Barnett Mitchell J, Milavetz Gary, Kaboli Peter J
Center for Research in the Implementation of Innovative Strategies in Practice, Iowa City Veterans Administration Medical Center, University of Iowa, Iowa City, Iowa 52246, USA.
Pharmacotherapy. 2005 Nov;25(11):1550-9. doi: 10.1592/phco.2005.25.11.1550.
To determine whether an association exists between health care resource use and beta-blocker therapy in patients with asthma or chronic obstructive pulmonary disease (COPD), and to determine whether any significant differences exist between type of beta-blocker agent administered and resource use.
Retrospective cohort study.
Three Veterans Administration (VA) databases with information from hospitals and clinics in Iowa and Nebraska.
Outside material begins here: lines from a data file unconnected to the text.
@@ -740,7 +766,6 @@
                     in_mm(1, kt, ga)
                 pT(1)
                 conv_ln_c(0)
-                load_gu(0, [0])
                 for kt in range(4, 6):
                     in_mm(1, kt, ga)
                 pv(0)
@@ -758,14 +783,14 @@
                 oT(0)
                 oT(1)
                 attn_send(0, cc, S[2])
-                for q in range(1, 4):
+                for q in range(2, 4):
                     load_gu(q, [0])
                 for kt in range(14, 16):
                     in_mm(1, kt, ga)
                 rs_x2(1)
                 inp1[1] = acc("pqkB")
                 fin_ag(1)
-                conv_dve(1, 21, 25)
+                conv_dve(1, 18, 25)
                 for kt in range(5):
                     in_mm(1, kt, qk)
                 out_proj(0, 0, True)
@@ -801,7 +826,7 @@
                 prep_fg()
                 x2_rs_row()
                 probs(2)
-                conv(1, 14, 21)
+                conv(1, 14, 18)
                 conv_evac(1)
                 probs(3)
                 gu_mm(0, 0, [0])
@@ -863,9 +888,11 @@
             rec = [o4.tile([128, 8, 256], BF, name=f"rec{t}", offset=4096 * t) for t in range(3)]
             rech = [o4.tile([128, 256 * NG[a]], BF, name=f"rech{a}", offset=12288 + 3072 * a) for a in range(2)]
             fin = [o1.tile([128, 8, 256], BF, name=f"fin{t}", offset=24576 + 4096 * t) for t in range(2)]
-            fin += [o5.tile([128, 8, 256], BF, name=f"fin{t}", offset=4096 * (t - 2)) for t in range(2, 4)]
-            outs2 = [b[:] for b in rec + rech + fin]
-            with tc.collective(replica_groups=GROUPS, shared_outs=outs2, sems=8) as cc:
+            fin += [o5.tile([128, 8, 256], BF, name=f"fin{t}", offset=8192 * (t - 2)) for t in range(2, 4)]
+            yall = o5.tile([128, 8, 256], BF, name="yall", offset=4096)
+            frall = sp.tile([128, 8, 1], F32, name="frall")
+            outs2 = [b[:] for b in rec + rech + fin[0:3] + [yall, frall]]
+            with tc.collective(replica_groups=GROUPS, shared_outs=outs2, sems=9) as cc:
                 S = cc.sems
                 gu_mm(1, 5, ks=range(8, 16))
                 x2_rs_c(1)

Patients. A total of 8390 veterans with a diagnosis of asthma or COPD receiving treatment with a beta-blocker or another cardiovascular agent.
Clinic visits and hospital admissions for asthma or COPD that occurred in 2000-2001 were identified using electronic administrative data files. Analyses were adjusted for comorbidity and patient demographics. Mean patient age was 67 years, and 97% of the patients were men. In unadjusted analyses, patients taking beta-blockers had more hospital admissions, similar inpatient length of stay (LOS), and fewer outpatient clinic visits for asthma or COPD. In adjusted analyses, however, no difference was noted in the odds of hospital admission or in LOS, and patients had fewer clinic visits related to asthma or COPD. The hazard ratio for hospital admission for asthma or COPD during the observation year was similar for patients taking and not taking beta-blockers, and no difference was noted with selective versus nonselective beta-blockers. However, the hospital admission rate was lower with atenolol than metoprolol.
Patients taking beta-blockers did not have more hospital admissions or clinic visits for their asthma or COPD than patients not taking these agents. When clinically indicated, beta-blockers-especially atenolol-should be considered for patients with asthma or COPD.
确定哮喘或慢性阻塞性肺疾病(COPD)患者的医疗资源使用与β受体阻滞剂治疗之间是否存在关联,并确定所使用的β受体阻滞剂类型与资源使用之间是否存在显著差异。
回顾性队列研究。
来自爱荷华州和内布拉斯加州医院及诊所信息的三个退伍军人管理局(VA)数据库。患者。共有8390名诊断为哮喘或COPD并接受β受体阻滞剂或其他心血管药物治疗的退伍军人。
使用电子管理数据文件确定2000 - 2001年发生的哮喘或COPD门诊就诊和住院情况。分析针对合并症和患者人口统计学进行了调整。患者平均年龄为67岁,97%为男性。在未调整的分析中,服用β受体阻滞剂的患者因哮喘或COPD的住院次数更多,住院时间相似,门诊就诊次数更少。然而,在调整分析中,住院几率或住院时间并无差异,且患者与哮喘或COPD相关的门诊就诊次数更少。在观察年度,服用和未服用β受体阻滞剂的患者因哮喘或COPD住院的风险比相似,选择性与非选择性β受体阻滞剂之间未发现差异。然而,阿替洛尔的住院率低于美托洛尔。
服用β受体阻滞剂的哮喘或COPD患者的住院次数和门诊就诊次数并不比未服用这些药物的患者多。在有临床指征时,哮喘或COPD患者应考虑使用β受体阻滞剂,尤其是阿替洛尔。